Les cotisations pour les personnes sans activité professionnelle

Vous êtes enfin tenu de cotiser pour le premier pilier si vous habitez en Suisse et êtes sans activité professionnelle (y compris pendant les études, la pré-retraite, le chômage, etc.). Les montants de vos cotisations sont alors calculés en fonction de votre capital (fortune) et de vos revenus (rentes, revenus du capital…) selon un barème échelonné :

  • Entre 422 et 21.000 francs par ans pour l’AVS;

  • Entre 68 et 3.400 francs par ans pour l’AI;

  • Entre 24 et 1.200 francs par ans pour l’APG.

Bon à savoir: si vous êtes sans activité professionnelle et que votre conjoint, quelle que soit sa situation, paie au moins le double de la cotisation minimale (soit le double de 514 francs: 1028 francs), vous ne devez pas cotiser.

 

Le premier pilier: un système souple pour une rente flexible

Bien qu’il soit obligatoire et très réglementé, le premier pilier reste un système flexible. Comme on l’a vu, vos cotisations dépendent de votre situation professionnelle. Une fois à la retraite, votre rente AVS dépendra de la manière dont vous avez cotisé tout au long de votre vie.

Une rente calculée selon la période de cotisation

Tout d’abord, votre rente AVS dépendra de votre durée de cotisation: plus longtemps vous avez cotisé, plus importante sera la rente. Pour bénéficier d’une rente complète, il faut avoir cotisé pendant 44 ans, c’est-à-dire à partir de 20 ans (âge à partir duquel il devient obligatoire de cotiser) et jusqu’à 65 ans (âge ordinaire de départ à la retraite en Suisse). Si vous ne cotisez pas tous les ans, vous aurez des lacunes de cotisations et votre rente AVS en sera réduite selon un barème échelonné.

Pour rappel, pour une personne seule sans lacune de cotisation, la rente complète minimale à ce jour est de 1.225 francs et la rente complète maximale de 2.450 francs. Votre rente AVS sera nécessairement comprise entre ces deux montants si vous faites une carrière complète en Suisse.

Une rente calculée selon les montants des cotisations

Ensuite, votre rente AVS dépendra des montants de vos cotisation, et donc de votre salaire: plus vous avez eu des revenus élevés, plus vous aurez cotisé, plus importante sera la rente. Pour une personne seule, il faut avoir gagné au moins 88.200 francs par ans en moyenne pour toucher la rente AVS maximale (2.450 francs par mois).

Bon à savoir: pour les couples mariés ou en partenariat enregistré, la rente AVS maximale est de 3.675 francs par mois (150% de la rente maximale individuelle), ce qui revient à 1.837,5 francs par personne.

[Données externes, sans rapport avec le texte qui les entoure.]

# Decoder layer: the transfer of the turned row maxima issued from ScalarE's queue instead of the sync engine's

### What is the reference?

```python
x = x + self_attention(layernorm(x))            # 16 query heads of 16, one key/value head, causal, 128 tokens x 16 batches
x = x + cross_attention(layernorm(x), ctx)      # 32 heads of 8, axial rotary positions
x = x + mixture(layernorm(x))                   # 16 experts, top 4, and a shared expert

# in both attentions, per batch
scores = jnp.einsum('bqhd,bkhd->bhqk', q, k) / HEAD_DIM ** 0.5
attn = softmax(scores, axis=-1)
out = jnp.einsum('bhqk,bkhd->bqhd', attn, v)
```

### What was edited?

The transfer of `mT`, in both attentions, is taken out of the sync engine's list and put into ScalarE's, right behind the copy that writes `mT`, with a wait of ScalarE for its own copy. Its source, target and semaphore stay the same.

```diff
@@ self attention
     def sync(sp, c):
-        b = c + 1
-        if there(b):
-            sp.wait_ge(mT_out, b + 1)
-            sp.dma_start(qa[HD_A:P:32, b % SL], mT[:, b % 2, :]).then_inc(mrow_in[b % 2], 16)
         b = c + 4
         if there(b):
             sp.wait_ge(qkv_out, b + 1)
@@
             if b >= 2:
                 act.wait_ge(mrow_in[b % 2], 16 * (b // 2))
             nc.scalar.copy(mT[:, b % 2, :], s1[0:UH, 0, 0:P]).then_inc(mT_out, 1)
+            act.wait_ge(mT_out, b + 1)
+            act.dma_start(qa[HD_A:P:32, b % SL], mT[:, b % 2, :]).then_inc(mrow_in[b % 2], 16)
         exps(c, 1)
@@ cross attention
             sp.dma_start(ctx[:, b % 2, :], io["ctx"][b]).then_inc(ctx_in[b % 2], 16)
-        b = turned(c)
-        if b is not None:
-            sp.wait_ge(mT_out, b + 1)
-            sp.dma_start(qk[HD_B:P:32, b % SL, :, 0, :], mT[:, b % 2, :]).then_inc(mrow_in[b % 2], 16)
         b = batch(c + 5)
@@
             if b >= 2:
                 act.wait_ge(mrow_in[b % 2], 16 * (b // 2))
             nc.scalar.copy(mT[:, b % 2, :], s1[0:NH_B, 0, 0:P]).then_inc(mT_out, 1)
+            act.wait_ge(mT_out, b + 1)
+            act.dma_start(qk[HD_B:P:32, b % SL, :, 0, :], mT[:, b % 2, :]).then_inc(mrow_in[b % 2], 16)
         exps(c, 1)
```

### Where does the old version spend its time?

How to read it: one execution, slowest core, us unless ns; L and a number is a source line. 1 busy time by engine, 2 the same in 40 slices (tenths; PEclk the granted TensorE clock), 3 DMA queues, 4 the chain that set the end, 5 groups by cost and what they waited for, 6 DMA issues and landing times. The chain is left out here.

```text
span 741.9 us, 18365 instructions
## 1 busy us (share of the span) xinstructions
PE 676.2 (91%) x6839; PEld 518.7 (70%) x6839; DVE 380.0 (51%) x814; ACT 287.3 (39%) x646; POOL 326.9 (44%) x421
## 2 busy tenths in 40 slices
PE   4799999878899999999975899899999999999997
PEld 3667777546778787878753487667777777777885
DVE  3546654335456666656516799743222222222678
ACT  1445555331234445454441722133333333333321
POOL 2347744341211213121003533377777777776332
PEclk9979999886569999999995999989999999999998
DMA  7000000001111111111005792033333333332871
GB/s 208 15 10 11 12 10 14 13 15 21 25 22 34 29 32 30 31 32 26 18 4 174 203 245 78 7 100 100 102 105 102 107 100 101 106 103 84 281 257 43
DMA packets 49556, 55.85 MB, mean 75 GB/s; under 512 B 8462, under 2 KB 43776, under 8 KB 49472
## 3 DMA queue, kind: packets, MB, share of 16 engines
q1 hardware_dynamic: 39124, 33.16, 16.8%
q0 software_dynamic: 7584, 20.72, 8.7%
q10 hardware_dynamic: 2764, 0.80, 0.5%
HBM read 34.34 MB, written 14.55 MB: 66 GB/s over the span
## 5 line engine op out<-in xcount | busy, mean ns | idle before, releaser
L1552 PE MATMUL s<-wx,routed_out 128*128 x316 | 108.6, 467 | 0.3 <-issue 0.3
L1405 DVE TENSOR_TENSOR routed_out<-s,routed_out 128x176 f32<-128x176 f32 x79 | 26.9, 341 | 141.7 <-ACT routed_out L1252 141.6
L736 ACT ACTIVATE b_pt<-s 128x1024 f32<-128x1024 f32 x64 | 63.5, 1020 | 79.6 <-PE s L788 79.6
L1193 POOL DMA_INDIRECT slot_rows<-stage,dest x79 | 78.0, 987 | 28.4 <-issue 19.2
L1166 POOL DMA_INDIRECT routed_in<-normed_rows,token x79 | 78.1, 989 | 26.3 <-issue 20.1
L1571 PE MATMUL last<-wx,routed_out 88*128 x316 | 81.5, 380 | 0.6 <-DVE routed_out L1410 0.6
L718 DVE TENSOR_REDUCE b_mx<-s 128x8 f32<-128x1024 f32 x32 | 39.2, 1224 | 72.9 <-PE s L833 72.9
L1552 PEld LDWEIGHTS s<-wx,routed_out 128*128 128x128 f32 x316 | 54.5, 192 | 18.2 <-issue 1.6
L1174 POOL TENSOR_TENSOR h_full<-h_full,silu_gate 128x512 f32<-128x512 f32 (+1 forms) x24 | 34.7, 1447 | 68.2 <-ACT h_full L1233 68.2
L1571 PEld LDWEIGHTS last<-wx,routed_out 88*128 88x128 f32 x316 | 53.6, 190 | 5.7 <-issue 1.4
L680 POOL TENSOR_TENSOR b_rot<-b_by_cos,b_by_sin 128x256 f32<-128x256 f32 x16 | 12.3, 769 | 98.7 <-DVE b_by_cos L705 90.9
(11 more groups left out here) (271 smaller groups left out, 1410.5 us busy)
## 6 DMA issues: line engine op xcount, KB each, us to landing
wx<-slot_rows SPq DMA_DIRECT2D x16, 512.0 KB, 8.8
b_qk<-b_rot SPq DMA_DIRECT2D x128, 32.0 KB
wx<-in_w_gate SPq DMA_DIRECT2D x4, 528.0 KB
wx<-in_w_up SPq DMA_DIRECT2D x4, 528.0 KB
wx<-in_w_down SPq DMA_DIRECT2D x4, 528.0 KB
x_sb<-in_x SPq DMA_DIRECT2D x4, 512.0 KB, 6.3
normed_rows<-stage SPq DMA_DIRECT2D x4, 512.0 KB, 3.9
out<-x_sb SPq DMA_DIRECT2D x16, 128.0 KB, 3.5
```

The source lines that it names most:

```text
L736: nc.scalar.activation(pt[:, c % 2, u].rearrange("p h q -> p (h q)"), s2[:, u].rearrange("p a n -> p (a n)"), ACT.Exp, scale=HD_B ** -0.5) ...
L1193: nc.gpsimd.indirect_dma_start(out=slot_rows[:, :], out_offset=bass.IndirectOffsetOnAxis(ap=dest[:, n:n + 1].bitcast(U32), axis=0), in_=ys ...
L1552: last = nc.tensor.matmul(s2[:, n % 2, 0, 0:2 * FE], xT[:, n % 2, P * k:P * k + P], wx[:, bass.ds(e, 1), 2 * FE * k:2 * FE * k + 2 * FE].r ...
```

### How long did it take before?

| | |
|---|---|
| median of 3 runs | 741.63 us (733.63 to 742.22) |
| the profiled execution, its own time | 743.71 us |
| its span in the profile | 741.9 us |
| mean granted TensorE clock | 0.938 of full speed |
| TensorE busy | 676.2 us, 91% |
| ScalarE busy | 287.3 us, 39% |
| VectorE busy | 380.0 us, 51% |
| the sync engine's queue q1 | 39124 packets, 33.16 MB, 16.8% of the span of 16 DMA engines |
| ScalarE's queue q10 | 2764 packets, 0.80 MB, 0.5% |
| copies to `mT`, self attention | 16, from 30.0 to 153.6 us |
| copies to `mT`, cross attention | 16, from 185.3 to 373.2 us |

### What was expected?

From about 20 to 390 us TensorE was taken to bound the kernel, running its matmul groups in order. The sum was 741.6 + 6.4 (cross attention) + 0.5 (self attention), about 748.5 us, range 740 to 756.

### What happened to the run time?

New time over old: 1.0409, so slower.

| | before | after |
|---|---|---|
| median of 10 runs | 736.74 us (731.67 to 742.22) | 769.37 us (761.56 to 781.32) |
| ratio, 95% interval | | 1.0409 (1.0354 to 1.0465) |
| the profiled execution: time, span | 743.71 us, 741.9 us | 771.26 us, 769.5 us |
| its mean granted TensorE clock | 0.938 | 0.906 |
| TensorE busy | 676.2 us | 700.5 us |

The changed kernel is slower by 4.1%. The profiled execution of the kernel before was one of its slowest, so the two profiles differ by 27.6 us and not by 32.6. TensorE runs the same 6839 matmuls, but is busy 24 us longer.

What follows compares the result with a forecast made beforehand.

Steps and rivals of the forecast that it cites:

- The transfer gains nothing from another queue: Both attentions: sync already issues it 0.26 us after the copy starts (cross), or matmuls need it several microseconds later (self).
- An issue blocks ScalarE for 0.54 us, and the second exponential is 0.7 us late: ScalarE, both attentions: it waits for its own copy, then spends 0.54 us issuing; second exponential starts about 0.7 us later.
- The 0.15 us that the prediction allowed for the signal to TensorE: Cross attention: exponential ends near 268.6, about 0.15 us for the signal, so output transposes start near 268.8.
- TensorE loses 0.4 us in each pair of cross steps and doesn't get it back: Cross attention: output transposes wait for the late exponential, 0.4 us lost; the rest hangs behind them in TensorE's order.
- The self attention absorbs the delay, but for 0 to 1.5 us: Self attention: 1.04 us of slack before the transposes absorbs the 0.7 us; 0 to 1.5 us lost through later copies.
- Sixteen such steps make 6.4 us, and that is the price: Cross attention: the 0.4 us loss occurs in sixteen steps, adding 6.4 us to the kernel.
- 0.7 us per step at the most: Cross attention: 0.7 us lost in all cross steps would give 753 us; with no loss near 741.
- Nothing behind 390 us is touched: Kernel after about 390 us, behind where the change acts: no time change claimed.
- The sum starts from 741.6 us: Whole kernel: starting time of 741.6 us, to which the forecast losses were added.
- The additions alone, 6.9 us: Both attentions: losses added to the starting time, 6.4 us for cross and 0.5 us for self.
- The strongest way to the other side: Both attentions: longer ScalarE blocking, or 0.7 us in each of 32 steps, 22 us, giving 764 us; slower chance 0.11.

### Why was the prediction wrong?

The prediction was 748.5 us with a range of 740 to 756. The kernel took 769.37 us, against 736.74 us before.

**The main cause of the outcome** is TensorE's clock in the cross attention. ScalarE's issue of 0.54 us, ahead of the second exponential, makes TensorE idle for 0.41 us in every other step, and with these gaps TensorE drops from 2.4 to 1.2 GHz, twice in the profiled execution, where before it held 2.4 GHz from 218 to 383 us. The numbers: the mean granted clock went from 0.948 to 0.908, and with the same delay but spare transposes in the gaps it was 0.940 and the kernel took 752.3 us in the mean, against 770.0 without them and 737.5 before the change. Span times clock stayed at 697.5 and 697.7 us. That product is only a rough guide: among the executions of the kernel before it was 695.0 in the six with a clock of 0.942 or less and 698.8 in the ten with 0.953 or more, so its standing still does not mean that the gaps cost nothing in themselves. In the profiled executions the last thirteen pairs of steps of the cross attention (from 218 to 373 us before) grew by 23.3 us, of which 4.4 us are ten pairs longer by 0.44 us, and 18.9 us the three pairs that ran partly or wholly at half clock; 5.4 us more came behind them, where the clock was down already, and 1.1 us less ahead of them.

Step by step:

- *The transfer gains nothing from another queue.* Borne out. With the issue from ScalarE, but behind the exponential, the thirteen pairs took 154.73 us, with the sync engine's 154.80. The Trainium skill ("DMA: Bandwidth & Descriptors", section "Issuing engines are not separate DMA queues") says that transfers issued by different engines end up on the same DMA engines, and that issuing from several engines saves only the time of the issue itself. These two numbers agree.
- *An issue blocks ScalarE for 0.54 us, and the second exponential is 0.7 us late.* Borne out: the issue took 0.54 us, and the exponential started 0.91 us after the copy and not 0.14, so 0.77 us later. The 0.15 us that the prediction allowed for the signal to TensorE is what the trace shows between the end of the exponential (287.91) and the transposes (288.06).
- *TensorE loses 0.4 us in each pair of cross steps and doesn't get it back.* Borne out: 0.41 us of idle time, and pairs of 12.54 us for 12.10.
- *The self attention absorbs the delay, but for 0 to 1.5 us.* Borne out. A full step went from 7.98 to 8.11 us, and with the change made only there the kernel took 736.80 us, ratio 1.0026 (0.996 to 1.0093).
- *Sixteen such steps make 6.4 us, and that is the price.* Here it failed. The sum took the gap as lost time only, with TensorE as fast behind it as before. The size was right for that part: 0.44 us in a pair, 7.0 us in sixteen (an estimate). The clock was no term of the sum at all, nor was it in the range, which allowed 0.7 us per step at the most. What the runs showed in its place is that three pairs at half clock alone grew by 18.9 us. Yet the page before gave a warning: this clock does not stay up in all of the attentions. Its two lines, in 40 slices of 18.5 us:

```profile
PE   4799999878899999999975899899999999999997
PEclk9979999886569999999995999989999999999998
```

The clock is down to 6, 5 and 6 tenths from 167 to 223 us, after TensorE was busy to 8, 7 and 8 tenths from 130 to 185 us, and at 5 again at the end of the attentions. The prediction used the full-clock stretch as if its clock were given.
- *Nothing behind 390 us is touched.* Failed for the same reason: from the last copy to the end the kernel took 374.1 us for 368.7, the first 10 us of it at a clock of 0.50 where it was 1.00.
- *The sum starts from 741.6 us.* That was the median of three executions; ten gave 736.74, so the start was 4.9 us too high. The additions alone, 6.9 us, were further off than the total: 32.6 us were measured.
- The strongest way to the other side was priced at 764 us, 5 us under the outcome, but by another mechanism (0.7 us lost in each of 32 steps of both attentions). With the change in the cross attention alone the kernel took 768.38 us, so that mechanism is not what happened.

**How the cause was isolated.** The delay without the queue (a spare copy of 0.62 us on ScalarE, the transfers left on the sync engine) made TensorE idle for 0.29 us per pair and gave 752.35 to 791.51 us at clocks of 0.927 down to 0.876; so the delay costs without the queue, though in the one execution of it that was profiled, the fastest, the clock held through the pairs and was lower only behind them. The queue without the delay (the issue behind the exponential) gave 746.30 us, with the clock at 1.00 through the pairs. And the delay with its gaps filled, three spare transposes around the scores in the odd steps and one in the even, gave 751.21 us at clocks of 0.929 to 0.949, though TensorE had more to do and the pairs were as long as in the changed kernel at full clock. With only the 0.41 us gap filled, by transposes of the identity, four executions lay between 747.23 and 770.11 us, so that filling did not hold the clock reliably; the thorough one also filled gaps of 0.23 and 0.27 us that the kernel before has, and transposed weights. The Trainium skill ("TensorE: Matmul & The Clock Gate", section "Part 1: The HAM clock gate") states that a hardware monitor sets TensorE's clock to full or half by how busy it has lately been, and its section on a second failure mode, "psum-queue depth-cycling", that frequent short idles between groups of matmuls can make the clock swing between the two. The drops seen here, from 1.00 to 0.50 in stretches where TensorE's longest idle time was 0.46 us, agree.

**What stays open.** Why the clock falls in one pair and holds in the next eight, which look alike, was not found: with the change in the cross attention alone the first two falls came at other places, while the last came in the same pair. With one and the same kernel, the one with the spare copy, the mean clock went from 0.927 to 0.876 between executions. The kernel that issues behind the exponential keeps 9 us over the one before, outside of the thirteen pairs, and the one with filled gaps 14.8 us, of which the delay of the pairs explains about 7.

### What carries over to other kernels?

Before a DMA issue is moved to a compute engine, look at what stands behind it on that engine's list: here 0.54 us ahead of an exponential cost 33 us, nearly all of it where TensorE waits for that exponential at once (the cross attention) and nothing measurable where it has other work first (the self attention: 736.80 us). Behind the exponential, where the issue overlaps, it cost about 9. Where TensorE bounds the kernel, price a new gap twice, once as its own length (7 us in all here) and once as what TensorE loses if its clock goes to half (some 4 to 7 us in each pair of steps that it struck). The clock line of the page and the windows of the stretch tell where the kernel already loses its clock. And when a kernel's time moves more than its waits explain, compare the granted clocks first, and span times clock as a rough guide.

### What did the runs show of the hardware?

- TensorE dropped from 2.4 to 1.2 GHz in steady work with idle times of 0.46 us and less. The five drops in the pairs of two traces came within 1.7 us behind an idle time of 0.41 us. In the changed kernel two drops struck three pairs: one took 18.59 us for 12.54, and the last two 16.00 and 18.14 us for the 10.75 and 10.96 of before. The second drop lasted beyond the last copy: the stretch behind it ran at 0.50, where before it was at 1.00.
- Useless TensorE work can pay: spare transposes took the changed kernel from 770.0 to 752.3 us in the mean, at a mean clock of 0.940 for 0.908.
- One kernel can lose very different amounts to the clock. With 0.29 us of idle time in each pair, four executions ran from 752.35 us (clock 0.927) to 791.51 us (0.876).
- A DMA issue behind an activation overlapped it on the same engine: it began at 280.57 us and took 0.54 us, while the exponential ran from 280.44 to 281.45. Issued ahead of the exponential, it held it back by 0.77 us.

Cas particuliers: retraite anticipée et retraite ajournée

Comme on l’a vu, l’âge de la retraite est fixé à 65 ans en Suisse pour les hommes, mais également pour les femmes depuis la réforme de l’AVS entrée en vigueur en janvier 2024. Cependant, il est possible de prendre sa retraite avant ou après l’âge de 65 ans: on parle alors de retraite anticipée et de retraite ajournée. Le système du premier pilier prend en compte ces cas particuliers.

Vous pouvez anticiper votre retraite de deux ans au maximum. Dans ce cas, vous devez continuer de payer les cotisations AVS, AI et APG pendant votre retraite anticipée. De plus, votre rente AVS mensuelle sera diminuée de:

  • 6,8% si vous anticipez votre retraite d’un an;

  • 13,6% si vous anticipez votre retraite de deux ans.

Vous pouvez ajourner votre retraite de cinq ans au maximum. Dans ce cas, vous devez continuer de payer les cotisations AVS, AI et APG pendant votre retraite ajournée. De plus, votre rente AVS mensuelle sera augmentée de:

  • 5,2% si vous ajournez votre retraite d’un an;

  • 10,8% si vous ajournez votre retraite de deux ans;

  • 17,2% si vous ajournez votre retraite de trois ans;

  • 24% si vous ajournez votre retraite de quatre ans;

  • 31,5% si vous ajournez votre retraite de cinq ans.